Objective
To study the influence of self‐reported knee instability on changes in knee pain and gait speed following patient education and supervised exercise therapy in patients with knee osteoarthritis (OA).
Methods
We included patients enrolled in the Good Life With Osteoarthritis in Denmark (GLA:D) program, an 8‐week education and supervised neuromuscular exercise program. Patients were classified into 4 groups according to their level of self‐reported knee instability (never; rarely; sometimes; most of the time or all the time). Knee pain intensity was evaluated on a 0–100 mm scale and gait speed from the 4 × 10 meters fast‐paced walk test at baseline and after the program. Using linear regression, we examined the association between knee instability and the change in pain and gait speed, respectively. Sex, age, body mass index, physical activity level, and previous knee surgery were covariates in adjusted models.
Results
Among 2,466 patients with knee OA, mean baseline pain and gait speed varied between 38–59 mm and 1.39–1.56 meters/second in patients experiencing no instability and patients experiencing instability most or all the time, respectively.
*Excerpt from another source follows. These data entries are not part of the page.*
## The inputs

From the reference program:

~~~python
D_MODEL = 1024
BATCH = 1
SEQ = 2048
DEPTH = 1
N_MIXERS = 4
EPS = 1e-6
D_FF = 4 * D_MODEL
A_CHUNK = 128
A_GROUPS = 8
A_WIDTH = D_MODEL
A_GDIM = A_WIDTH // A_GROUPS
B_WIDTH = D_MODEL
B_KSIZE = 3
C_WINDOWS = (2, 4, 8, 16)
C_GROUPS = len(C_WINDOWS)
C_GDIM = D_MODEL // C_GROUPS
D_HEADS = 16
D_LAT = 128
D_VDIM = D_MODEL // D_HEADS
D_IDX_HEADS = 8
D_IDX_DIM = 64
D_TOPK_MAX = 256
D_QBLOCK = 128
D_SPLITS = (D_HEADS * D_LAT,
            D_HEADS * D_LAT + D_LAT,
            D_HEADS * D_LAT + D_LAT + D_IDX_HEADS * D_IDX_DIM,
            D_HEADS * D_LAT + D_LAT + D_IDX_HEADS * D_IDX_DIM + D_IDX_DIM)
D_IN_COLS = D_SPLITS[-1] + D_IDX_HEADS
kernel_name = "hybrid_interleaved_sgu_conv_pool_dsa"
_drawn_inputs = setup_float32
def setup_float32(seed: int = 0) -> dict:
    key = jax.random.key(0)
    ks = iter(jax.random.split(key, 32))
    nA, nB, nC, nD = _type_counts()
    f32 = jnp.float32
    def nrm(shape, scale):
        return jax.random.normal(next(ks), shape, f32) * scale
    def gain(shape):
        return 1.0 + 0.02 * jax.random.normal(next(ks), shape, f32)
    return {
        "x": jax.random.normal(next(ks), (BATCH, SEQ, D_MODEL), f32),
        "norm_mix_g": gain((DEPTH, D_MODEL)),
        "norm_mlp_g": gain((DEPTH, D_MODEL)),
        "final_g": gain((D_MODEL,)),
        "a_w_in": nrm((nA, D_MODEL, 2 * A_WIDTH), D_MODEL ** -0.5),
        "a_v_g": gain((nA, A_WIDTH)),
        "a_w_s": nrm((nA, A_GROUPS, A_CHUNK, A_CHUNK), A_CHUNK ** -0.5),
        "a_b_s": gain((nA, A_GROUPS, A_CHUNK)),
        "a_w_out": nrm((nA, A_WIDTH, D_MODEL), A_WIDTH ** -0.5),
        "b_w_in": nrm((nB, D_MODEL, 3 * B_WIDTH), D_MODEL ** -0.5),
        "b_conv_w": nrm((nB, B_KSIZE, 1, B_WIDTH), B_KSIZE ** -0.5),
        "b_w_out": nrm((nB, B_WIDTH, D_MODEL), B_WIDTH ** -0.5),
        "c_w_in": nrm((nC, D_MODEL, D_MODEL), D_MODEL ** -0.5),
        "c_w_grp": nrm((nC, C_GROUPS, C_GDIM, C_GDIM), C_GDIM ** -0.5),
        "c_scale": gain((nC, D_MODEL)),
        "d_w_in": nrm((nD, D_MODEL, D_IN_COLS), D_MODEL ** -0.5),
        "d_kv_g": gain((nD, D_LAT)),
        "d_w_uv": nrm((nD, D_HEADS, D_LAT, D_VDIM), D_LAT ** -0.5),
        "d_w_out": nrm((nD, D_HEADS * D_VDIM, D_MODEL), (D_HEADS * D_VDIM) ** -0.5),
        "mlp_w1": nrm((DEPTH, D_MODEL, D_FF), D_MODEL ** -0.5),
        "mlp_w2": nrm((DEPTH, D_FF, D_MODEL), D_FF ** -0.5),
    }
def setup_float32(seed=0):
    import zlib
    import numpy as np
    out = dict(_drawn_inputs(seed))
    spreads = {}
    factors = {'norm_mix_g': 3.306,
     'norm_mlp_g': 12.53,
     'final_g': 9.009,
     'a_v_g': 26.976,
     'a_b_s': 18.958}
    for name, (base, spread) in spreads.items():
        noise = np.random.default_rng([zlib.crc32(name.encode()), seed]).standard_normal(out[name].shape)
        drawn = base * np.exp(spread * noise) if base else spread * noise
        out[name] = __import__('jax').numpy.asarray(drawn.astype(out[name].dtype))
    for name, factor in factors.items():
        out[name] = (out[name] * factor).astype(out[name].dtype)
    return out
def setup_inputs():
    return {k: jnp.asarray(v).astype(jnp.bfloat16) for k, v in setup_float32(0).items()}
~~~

All instability groups improved in pain and gait speed. Compared to the no instability group, patients reporting instability most or all the time experienced larger improvements in pain (4.3 mm [95% confidence interval 1.2, 7.5]), while no difference between instability groups was found for gait speed.
Conclusion
Knee OA patients with self‐reported instability seem to benefit even more from a patient education and supervised exercise therapy program than OA patients without instability.